USBRIT - on 23 Jul 2011
In reply to JonC:
> (In reply to Dave Warburton)
>
> It's actually quite a way from the road but it is steep and right over it, so not totally impossible.
>
> It doesn't look to me that killing some trees will make this 'safe'.

"Safe' nothing is totally safe if you rock climb.That's one of the reason's some of us do it. Castle Rock is now no more dangerous (perhaps less) than climbimg on or walking below an Alpine face.Just climb OB before the sun gets on it ...good luck.
ads.ukclimbing.com
Mick Ward - on 23 Jul 2011
In reply to Gordon Stainforth:

Err... isn't Agony HVS? It was the first route we did on the crag. I remember my mate, Deke, shouting up, "Can't you get some gear in, Mick?" and me muttering, "Well, no... not really." Soloed to the top. Should have learned something from that but (being very young and even more foolish), didn't.

Mick
bomb on 23 Jul 2011 - host81-141-76-223.wlms-broadband.com
In reply to UKC News:

You need Gibson up there.
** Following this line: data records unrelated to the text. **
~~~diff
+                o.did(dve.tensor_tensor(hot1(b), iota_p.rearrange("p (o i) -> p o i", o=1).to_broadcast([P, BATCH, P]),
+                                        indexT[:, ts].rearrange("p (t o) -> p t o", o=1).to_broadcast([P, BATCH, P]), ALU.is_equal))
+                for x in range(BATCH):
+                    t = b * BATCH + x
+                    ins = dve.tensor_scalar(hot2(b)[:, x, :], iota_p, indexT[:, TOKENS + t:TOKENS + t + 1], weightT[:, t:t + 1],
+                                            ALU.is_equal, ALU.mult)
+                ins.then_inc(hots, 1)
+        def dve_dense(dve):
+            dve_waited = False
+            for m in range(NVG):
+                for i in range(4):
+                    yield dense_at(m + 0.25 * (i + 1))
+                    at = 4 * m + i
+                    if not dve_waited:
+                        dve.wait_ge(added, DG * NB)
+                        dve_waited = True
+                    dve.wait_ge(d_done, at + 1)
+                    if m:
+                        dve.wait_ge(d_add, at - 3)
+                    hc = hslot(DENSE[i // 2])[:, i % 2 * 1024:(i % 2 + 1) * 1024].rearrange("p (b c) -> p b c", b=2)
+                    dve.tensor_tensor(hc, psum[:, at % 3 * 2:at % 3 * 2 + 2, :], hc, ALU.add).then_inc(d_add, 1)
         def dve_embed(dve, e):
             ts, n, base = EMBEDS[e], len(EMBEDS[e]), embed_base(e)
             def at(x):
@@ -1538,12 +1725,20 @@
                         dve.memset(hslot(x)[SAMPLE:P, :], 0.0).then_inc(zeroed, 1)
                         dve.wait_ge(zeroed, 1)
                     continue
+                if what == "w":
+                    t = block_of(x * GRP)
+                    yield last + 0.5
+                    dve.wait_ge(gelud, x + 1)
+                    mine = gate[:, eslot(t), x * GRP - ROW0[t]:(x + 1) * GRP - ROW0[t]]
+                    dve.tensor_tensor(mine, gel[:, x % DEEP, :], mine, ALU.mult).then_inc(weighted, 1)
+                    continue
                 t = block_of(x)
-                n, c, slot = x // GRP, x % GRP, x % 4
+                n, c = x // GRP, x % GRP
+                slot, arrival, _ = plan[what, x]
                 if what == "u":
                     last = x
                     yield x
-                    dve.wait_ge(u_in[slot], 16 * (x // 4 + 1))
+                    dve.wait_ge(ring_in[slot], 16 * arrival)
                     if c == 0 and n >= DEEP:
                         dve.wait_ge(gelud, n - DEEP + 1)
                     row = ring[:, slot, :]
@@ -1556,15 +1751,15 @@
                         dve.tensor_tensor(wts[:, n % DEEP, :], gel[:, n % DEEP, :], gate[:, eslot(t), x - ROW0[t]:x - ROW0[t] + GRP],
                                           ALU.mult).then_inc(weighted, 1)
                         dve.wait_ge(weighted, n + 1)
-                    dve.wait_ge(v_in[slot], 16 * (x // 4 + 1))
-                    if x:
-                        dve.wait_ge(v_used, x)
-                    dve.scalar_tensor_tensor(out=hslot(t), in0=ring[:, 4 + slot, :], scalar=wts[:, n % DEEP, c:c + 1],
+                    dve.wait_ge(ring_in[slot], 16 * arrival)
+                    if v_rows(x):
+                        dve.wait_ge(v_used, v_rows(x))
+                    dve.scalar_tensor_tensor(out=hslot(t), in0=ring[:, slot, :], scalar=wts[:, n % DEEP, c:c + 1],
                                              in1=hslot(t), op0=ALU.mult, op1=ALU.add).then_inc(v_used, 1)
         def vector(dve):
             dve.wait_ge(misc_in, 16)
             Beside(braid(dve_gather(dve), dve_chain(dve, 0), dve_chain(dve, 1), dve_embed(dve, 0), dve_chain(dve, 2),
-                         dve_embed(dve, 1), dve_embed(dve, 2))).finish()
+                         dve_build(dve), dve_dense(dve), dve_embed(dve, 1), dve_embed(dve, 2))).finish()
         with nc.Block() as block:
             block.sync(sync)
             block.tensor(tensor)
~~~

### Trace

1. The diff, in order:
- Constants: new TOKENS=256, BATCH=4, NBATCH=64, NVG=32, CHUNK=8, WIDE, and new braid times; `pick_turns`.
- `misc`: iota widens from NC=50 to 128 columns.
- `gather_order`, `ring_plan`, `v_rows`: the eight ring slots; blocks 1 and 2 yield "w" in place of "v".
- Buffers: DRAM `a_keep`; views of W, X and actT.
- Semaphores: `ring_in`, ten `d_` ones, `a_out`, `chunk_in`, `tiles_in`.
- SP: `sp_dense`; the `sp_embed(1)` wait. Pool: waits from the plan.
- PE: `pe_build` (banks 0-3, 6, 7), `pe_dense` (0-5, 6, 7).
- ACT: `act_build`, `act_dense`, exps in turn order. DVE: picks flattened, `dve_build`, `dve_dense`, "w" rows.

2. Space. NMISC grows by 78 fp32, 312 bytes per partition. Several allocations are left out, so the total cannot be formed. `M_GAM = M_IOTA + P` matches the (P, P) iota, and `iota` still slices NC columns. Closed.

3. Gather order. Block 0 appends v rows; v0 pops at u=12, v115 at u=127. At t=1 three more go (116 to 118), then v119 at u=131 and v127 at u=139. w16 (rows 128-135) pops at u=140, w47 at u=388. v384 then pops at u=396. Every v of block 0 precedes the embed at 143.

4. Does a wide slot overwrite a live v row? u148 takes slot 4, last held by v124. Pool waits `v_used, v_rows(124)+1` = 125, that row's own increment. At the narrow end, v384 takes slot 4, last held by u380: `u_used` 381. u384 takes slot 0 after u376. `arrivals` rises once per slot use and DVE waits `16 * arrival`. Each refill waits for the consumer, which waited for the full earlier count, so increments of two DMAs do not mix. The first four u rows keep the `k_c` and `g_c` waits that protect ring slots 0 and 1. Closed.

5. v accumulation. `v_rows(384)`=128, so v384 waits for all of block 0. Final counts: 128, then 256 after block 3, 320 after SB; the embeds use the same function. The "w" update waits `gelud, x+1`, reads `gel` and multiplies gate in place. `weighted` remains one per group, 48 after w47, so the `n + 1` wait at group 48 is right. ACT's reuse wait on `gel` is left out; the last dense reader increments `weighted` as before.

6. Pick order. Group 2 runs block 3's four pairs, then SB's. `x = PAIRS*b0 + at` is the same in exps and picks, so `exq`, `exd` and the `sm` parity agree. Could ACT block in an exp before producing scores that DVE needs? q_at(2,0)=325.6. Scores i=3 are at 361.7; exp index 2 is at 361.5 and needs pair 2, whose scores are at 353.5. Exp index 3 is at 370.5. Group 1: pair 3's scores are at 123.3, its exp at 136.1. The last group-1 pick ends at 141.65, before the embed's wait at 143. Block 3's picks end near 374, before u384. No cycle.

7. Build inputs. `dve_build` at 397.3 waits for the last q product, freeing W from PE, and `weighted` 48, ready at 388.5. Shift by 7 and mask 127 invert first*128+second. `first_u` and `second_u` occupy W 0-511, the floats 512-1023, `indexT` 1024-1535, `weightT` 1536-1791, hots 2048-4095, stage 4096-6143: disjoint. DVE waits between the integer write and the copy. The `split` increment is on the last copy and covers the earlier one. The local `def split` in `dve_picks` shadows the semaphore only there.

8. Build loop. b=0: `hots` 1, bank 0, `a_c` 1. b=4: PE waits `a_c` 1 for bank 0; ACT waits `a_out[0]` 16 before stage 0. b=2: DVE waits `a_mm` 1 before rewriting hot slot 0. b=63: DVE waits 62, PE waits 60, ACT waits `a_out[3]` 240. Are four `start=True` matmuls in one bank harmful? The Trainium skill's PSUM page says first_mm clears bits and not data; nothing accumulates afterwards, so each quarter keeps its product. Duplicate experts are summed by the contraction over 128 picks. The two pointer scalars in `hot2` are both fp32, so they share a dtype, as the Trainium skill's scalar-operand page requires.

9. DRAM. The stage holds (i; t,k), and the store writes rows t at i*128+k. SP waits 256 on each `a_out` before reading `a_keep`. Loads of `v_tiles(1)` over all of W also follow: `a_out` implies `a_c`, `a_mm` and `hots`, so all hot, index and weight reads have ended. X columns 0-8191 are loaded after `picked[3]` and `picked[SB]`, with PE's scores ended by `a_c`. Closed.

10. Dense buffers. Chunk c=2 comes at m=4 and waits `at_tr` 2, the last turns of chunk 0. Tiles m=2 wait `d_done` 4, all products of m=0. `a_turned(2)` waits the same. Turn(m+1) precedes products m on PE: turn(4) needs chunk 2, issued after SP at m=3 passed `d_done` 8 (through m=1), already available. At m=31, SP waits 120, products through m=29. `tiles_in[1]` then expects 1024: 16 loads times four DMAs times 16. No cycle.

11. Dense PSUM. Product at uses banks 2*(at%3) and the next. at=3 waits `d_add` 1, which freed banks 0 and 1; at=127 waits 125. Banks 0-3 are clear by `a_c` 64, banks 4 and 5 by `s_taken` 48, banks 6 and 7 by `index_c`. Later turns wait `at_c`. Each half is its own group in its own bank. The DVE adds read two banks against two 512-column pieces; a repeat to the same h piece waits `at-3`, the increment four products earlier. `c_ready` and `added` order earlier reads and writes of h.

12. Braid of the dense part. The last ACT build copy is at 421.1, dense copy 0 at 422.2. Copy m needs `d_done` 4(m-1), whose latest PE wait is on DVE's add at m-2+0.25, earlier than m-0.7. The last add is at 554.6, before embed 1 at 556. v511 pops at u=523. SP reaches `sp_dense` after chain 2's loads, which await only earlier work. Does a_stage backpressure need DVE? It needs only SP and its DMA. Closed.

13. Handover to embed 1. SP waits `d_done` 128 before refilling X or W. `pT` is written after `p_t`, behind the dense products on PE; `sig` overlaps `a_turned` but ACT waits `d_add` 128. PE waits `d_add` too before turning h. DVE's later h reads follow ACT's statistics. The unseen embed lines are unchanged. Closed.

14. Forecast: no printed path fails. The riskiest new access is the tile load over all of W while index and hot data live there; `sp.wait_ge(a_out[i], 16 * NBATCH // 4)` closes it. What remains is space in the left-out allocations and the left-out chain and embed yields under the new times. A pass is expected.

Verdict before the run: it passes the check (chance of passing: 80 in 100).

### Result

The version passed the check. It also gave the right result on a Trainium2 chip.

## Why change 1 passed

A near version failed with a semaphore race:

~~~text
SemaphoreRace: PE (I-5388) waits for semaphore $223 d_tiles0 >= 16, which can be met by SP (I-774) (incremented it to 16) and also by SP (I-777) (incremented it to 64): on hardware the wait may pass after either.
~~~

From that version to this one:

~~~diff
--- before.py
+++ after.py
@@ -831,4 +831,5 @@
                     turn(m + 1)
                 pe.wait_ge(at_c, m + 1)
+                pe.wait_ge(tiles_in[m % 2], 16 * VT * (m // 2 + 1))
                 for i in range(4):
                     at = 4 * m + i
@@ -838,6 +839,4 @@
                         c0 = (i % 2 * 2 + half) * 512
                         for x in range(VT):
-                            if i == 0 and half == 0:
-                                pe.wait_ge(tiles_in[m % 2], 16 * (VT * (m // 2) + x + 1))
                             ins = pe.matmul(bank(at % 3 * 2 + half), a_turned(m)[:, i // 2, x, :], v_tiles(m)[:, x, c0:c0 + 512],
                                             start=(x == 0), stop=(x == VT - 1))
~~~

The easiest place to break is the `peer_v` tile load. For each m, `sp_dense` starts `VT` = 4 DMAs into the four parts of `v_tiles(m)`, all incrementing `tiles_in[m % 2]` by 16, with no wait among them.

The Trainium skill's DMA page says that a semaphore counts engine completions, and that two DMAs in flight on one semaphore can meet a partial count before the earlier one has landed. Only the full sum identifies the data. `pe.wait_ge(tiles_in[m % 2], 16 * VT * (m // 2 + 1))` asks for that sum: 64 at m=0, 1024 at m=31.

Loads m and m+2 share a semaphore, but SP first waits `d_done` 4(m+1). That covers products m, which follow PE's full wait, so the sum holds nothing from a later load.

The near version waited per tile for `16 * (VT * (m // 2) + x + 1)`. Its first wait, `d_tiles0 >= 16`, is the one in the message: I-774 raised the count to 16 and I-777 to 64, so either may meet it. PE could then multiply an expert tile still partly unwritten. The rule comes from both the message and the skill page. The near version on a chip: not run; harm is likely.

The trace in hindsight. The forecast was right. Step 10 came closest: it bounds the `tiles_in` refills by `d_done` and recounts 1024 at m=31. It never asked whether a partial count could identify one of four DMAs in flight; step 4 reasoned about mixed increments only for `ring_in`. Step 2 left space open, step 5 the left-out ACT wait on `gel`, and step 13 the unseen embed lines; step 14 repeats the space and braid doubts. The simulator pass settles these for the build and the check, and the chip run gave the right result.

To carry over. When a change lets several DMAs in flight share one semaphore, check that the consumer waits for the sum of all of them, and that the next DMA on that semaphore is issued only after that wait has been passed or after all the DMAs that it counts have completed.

There is literally nothing that guy can't fix with a pot of sika #everything at masson lees.
60survivor - on 27 Jul 2011
In reply to UKC News: If the passing motoring public are in danger fine something needs to be done.If not, simply post a warning on the approach,otherwise why do we climb? assess the dangers and do it !!When I first did it a few line slings were all you had,i.e b...all.If you climb in the Alps you may layback a crack then send it into oblivion!!